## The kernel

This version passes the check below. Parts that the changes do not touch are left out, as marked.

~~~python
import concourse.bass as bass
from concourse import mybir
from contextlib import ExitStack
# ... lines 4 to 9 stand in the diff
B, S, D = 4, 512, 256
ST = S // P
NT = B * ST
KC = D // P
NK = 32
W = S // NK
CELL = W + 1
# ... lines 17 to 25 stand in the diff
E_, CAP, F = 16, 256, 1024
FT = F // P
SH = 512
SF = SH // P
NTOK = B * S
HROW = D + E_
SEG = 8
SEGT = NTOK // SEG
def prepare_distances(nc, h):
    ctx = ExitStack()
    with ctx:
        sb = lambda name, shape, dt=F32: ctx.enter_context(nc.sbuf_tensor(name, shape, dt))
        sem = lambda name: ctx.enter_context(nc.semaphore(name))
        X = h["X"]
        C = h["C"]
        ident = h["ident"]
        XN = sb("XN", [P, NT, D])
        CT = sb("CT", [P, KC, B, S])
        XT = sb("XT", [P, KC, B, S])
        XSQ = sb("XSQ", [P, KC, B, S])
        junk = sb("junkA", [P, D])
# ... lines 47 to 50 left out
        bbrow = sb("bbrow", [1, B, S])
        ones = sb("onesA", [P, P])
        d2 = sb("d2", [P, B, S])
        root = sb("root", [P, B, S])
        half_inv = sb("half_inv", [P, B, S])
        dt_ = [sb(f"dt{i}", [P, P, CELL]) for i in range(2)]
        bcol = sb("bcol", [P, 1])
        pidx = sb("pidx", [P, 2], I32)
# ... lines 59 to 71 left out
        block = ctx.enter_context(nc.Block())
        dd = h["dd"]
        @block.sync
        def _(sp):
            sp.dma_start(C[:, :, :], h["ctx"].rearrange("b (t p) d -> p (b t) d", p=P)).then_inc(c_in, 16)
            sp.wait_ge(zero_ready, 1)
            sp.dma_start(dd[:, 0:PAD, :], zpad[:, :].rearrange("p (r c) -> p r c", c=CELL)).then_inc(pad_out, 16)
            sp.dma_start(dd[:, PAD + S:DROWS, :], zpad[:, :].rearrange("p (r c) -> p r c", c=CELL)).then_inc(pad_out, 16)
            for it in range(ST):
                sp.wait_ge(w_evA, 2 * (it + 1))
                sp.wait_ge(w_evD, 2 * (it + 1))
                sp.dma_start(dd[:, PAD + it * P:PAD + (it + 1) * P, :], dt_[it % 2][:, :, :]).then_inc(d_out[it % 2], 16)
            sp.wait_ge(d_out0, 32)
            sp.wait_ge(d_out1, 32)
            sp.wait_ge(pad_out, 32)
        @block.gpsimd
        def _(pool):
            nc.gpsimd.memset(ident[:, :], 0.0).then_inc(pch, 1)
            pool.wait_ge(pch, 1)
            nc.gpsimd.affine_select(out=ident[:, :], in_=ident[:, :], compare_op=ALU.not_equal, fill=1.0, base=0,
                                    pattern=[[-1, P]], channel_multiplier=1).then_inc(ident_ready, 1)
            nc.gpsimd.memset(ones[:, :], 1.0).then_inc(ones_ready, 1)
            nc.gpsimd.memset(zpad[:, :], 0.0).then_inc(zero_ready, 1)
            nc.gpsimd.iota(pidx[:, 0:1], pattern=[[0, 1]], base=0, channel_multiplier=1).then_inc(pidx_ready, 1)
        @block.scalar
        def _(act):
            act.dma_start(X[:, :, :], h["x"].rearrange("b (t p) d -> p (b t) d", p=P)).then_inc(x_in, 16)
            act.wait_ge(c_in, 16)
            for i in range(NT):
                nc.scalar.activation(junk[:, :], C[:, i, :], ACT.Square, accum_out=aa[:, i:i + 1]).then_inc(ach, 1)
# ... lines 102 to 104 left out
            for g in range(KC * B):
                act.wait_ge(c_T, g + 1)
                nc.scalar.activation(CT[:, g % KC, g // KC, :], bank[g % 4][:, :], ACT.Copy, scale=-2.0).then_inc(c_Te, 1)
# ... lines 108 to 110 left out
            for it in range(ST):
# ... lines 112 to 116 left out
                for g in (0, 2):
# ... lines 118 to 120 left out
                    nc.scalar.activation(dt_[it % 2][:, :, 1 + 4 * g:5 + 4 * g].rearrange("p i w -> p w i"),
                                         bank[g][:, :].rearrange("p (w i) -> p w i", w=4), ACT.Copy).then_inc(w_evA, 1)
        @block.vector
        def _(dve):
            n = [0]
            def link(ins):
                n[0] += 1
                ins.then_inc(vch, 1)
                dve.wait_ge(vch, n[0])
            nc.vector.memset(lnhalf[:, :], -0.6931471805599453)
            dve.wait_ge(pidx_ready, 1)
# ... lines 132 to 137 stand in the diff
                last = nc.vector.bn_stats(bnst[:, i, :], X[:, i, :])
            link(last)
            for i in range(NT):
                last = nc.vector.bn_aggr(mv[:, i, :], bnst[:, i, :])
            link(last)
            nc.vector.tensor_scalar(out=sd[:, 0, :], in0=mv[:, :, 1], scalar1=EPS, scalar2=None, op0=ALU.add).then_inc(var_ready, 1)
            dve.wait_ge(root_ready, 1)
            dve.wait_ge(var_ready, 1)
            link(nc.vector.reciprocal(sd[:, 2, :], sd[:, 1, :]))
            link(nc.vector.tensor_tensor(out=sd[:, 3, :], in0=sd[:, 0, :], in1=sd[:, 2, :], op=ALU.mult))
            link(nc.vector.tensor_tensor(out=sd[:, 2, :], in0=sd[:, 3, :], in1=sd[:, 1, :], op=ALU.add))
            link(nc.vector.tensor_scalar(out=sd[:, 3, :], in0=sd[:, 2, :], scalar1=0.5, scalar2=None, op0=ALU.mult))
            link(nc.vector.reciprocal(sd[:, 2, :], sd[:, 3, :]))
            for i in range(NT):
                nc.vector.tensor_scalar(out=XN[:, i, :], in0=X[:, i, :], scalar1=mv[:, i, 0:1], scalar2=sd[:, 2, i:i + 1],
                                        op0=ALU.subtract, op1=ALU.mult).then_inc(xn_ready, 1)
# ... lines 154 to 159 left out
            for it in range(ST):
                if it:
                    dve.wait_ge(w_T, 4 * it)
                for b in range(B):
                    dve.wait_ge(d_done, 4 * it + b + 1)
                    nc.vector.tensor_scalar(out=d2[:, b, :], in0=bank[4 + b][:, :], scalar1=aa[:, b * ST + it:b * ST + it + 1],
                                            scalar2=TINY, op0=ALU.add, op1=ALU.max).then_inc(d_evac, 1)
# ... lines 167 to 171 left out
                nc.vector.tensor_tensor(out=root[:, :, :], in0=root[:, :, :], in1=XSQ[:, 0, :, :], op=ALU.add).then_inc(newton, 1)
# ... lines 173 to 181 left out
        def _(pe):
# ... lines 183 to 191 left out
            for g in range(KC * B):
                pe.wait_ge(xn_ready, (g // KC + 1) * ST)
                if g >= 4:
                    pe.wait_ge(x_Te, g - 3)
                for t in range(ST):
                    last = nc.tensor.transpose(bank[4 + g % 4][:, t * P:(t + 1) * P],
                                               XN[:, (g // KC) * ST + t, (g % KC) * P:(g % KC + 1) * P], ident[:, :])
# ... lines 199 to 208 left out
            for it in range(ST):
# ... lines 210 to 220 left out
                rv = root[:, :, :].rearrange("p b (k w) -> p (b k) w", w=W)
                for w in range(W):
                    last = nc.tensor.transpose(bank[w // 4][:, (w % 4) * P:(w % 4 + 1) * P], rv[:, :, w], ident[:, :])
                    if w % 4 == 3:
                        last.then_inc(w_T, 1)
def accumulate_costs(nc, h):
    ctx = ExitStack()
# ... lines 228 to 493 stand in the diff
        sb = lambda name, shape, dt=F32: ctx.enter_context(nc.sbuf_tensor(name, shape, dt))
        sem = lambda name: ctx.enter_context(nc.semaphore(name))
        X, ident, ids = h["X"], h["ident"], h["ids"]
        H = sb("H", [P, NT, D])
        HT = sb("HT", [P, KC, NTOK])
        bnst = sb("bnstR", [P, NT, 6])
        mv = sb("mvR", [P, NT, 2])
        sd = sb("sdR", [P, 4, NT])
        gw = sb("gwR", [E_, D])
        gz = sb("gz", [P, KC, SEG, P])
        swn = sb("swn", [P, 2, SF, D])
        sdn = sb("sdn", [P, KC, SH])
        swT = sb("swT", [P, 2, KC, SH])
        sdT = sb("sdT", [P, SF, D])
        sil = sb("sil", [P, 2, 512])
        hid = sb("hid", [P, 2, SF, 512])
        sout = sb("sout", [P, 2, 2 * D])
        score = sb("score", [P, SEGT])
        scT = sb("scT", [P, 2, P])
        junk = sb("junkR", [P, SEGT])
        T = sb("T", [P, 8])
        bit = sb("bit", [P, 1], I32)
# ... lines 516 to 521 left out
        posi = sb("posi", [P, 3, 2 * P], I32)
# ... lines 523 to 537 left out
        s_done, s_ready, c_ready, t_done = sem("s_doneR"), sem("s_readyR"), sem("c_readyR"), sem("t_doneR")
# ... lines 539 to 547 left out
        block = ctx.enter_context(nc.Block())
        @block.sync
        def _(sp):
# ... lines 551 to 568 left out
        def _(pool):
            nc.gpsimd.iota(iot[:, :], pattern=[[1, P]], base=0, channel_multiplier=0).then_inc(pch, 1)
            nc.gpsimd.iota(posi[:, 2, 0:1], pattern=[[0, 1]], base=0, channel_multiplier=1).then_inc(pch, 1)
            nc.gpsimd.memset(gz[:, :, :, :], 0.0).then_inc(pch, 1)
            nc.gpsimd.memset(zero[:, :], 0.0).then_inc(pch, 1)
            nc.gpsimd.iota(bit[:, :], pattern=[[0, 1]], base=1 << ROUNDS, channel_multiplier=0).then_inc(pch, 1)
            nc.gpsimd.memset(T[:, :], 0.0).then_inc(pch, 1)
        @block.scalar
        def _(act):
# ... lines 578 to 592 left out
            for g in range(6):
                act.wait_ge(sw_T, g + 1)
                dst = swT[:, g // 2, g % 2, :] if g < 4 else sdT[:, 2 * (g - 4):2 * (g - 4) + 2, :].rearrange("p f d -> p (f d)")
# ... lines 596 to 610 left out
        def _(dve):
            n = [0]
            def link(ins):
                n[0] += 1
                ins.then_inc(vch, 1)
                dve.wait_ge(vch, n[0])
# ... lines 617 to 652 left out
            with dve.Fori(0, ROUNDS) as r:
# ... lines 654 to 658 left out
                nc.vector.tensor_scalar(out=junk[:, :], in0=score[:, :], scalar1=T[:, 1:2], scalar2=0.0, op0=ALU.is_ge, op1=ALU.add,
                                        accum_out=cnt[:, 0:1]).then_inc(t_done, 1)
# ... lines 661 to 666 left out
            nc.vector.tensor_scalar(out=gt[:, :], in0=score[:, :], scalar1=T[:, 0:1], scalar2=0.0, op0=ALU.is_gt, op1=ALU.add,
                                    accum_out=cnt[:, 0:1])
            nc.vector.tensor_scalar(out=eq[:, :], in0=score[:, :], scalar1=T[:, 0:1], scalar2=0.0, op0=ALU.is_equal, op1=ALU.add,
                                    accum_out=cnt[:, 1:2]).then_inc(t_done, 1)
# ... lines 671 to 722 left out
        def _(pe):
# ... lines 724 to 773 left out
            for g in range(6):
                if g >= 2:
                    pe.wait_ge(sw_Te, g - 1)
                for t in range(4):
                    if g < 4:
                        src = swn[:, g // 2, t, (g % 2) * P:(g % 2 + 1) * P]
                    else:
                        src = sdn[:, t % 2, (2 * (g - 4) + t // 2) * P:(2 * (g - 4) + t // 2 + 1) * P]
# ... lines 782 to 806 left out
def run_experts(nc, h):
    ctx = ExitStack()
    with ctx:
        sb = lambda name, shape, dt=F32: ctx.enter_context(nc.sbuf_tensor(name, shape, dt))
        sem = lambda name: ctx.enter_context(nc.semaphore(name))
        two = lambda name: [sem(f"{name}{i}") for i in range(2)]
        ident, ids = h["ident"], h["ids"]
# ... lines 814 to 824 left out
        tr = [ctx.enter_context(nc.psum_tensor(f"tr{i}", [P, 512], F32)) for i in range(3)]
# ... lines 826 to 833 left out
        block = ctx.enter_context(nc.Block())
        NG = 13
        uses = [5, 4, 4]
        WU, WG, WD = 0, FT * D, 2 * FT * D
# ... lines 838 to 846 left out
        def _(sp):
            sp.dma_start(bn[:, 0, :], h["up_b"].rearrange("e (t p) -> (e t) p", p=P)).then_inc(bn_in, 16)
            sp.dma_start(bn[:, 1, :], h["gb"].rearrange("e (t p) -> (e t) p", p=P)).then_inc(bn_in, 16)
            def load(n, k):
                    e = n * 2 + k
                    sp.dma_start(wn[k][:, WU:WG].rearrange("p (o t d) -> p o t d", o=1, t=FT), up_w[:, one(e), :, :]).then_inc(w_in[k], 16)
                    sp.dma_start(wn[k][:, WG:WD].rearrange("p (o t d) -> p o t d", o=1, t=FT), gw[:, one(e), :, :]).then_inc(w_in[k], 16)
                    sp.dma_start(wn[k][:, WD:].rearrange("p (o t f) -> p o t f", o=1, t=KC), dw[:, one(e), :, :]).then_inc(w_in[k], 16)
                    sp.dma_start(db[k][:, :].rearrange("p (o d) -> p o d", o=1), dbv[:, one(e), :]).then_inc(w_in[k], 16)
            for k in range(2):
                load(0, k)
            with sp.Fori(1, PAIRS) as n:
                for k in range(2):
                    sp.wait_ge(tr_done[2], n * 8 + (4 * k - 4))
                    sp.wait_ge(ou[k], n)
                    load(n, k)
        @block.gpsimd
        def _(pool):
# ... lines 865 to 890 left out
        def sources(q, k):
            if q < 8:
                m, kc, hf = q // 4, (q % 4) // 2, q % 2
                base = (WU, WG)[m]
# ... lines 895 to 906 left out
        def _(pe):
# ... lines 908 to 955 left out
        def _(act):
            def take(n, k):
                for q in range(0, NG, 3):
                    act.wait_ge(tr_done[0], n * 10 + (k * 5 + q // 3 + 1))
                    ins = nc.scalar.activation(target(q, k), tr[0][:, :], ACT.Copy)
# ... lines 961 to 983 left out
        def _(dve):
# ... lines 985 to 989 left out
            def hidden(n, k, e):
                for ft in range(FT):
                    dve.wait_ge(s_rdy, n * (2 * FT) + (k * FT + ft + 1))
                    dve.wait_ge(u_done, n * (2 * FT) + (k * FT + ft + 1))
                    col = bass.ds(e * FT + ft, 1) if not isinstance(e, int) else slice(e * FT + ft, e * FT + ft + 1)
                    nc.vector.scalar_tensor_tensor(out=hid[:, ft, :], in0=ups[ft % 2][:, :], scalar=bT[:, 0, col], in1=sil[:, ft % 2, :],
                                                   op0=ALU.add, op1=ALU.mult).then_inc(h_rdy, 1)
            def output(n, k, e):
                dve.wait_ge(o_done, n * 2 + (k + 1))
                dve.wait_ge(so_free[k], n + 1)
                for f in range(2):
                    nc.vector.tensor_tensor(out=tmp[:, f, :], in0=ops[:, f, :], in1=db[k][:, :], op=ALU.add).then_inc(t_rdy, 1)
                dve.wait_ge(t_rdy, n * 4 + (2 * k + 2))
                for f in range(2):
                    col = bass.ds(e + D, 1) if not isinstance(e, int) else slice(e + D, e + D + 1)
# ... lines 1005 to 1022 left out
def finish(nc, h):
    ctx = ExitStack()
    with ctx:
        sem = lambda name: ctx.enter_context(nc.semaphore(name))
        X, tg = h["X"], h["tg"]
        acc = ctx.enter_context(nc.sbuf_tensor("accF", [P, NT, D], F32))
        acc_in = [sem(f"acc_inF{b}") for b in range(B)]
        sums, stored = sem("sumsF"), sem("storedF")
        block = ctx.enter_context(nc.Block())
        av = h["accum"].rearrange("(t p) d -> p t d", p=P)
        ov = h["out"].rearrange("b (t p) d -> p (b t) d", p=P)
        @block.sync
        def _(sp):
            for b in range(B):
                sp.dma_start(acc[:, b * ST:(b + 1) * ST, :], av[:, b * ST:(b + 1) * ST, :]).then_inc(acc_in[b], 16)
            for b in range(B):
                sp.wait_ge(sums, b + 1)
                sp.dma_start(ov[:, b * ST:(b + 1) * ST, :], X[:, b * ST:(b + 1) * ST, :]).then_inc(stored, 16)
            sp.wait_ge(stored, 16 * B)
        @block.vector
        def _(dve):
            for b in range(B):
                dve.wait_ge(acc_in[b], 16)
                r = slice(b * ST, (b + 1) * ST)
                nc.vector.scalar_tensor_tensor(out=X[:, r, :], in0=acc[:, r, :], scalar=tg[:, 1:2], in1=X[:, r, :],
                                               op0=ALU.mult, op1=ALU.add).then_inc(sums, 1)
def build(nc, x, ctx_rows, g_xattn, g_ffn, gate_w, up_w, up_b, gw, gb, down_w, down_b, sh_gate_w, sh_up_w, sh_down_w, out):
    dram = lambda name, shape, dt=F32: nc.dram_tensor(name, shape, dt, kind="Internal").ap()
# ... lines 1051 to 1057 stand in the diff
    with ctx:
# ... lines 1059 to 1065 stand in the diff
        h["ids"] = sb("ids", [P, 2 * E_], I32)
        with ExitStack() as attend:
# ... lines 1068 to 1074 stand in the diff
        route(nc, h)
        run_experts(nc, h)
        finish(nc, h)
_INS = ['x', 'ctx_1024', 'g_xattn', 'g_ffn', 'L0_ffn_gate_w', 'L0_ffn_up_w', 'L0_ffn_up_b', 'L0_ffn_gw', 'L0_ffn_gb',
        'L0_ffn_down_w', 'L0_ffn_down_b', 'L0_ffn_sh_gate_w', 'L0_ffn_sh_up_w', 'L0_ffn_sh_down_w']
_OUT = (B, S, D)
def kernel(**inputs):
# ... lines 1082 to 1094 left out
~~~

EXERCISE AIM: From the records above, copy every line that includes the word "CELL".

EXPECTED ANSWER:
CELL = W + 1
        dt_ = [sb(f"dt{i}", [P, P, CELL]) for i in range(2)]
            sp.dma_start(dd[:, 0:PAD, :], zpad[:, :].rearrange("p (r c) -> p r c", c=CELL)).then_inc(pad_out, 16)
            sp.dma_start(dd[:, PAD + S:DROWS, :], zpad[:, :].rearrange("p (r c) -> p r c", c=CELL)).then_inc(pad_out, 16)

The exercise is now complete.